And better still, you are not forced to live in a black and white world. For example, in our particular application important read/write operations typically use consistency level “QUORUM”, which basically means – and I simplify so please research before writing your Cassandra app – that a majority of nodes in the replication factor agree. From our perspective, this provides both a reasonable degree of resilience to node failure and network partition, while still delivering an extremely high level of consistency. In the general case, we typically use the aforementioned consistency level of “ONE”, which provides maximum performance. Nice!

For us this is a very big plus for Cassandra. Not only can we now easily tune our system, we can also design it so that, for example, when a certain number of nodes fail, or the network connecting those nodes falters, our service continues operating in many respects, and only those aspects that require data consistency fail. HBase is not nearly so flexible, and the pursuit of a single approach within the system (CP) reminds me of the wall that exists between SQL developers and the query optimizer – something it is good to get beyond!

In our project then, Cassandra has proven by far the most flexible system, although you may find your brain at first loses consistency when considering your QUORUMs.

When is monolithic better than modular?

An important distinction between Cassandra and HBase, is that while Cassandra comes as a single Java process to be run per node, a complete HBase solution is really comprised of several parts: you have the database process itself, which may run in several modes, a properly configured and operational hadoop HDFS distributed file system setup, and a Zookeeper system to coordinate the different HBase processes. Does this mean then that this is a modularity win for HBase?

Although it is true that such a setup might promise to leverage the collective benefits of different development teams, in terms of systems administration the modularity of HBase cannot be considered a plus. In fact, especially for a smaller startup company, the modularity of HBase might be a big negative. Let me explain…

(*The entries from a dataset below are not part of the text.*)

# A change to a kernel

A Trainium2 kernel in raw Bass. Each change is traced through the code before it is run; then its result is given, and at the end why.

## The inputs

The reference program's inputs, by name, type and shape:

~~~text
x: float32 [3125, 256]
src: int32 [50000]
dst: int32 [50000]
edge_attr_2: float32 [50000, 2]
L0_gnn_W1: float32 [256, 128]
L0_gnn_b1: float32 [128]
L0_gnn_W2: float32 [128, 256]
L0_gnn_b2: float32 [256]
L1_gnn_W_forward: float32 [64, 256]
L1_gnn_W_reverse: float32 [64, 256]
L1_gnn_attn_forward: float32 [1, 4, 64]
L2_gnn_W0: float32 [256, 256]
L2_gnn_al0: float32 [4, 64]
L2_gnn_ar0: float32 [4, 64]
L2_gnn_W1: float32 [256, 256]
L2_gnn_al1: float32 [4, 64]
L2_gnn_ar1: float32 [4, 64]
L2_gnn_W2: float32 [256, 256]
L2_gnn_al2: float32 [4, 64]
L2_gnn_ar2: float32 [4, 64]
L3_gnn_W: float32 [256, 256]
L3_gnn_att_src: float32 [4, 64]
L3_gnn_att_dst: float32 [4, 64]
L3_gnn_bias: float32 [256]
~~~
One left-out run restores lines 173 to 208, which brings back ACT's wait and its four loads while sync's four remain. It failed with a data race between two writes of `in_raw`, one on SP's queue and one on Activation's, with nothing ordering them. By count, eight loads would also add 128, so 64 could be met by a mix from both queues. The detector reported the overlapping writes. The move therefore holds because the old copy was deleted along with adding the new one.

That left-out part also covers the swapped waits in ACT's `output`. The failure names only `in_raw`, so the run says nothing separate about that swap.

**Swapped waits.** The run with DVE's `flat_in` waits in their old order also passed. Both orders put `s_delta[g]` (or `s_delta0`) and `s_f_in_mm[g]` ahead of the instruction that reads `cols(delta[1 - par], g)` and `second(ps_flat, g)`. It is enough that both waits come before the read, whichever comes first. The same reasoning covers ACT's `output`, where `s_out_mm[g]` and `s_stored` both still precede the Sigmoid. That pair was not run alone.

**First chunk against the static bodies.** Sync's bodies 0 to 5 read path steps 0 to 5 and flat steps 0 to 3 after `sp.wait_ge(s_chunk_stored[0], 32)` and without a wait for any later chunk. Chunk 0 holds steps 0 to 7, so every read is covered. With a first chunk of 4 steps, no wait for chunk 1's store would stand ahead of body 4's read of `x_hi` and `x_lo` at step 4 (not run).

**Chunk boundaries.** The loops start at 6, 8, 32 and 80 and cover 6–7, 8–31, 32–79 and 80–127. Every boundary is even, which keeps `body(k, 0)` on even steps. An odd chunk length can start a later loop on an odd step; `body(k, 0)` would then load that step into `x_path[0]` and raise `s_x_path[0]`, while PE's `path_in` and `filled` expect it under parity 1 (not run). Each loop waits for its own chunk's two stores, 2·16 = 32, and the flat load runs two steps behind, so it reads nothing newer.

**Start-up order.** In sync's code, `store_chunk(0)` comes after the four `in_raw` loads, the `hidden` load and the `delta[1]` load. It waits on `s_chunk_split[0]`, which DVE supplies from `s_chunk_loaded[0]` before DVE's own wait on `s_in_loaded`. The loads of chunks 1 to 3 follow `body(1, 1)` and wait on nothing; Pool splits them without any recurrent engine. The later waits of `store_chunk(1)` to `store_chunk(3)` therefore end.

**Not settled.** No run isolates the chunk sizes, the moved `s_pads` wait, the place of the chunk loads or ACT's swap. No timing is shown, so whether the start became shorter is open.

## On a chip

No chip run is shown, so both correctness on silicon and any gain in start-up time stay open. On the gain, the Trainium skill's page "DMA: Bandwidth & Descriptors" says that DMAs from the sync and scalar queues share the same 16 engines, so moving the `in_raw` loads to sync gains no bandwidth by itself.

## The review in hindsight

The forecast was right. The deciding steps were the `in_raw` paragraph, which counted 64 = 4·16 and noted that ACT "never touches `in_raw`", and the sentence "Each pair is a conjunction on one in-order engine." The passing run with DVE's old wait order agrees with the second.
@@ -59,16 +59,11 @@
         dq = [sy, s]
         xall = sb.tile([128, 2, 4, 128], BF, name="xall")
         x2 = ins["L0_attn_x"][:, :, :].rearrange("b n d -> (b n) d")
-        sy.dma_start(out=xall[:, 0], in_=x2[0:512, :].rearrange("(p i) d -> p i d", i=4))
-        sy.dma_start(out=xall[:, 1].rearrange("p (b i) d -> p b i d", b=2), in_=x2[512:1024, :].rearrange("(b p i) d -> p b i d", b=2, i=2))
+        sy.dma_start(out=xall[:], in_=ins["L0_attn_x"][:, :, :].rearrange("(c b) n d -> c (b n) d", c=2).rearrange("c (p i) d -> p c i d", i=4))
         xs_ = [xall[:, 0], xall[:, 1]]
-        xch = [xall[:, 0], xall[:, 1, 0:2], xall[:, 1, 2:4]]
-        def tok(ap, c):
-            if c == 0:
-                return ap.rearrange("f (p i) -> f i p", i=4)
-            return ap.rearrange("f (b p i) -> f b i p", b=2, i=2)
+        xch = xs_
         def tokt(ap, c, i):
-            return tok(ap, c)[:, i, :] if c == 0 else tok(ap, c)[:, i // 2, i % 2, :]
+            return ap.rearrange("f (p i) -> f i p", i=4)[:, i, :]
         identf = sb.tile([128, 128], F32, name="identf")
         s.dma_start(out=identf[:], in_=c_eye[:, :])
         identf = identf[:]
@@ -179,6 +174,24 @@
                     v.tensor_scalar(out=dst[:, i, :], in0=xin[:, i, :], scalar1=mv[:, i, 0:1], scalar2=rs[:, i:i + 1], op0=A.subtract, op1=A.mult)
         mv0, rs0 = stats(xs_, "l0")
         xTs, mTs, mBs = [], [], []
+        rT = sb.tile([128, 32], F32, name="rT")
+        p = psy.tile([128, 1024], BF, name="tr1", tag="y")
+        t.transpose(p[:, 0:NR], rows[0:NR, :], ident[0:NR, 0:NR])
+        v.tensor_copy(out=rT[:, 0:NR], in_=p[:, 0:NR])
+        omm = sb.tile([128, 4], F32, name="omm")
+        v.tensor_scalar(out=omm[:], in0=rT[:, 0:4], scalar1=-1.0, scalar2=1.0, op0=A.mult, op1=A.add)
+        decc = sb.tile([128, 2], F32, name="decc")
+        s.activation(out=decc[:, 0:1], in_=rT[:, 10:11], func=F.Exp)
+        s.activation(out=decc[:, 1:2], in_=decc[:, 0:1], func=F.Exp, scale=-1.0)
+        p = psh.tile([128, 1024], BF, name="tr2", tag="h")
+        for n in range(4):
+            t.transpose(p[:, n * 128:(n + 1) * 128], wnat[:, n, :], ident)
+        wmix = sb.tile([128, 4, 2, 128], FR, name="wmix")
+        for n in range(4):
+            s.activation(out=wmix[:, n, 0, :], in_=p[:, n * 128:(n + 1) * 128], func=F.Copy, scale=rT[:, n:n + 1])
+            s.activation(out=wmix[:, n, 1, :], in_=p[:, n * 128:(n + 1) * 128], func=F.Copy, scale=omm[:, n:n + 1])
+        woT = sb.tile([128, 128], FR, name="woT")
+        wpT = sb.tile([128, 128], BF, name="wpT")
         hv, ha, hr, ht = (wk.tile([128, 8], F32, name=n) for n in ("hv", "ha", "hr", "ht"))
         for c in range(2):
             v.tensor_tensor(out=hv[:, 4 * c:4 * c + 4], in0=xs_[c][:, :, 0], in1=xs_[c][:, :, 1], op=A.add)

The underpinnings of HBase are pretty complex, and anyone in doubt of this should read the original Google File System and BigTable papers. Even setting up HBase in pseudo distributed mode on a single server is difficult – so difficult in fact that I did my best to write a guide that takes you past all the various gotchas in the minimum time (see https://ria101.wordpress.com/2010/01/28/setup-hbase-in-pseudo-distributed-mode-and-connect-java-client/ if you wish to try it). As you will see from that guide, getting HBase up and running in this mode actually involves setting up two different system systems manually: first hadoop HDFS, then HBase itself.

Now to the point: the HBase configuration files are monsters, and your setup is vulnerable to the quirks in default network configurations (in which I include both the default networking setups on Ubuntu boxes, and the subtleties of Elastic IPs and internally assigned domain names on EC2). When things go wrong, you will be presented with reams of output in the log file. All the information you need to fix things is in there, and if you are a skilled admin you are going to get through it.

But what happens if it does wrong in production and you need to fix it in a hurry? And what happens if like us, you have a small team of developers with big ambitions and can’t afford a team of crack admins to be on standby 247?

Look seriously, if you’re an advanced db admin wanting to learn a NOSQL system, choose HBase. It’s so damn complex that safe pairs of hands are going to get paid well.

But if you’re a small team just trying to get to the end of the tunnel like us, wait ’til you hear the Gossip…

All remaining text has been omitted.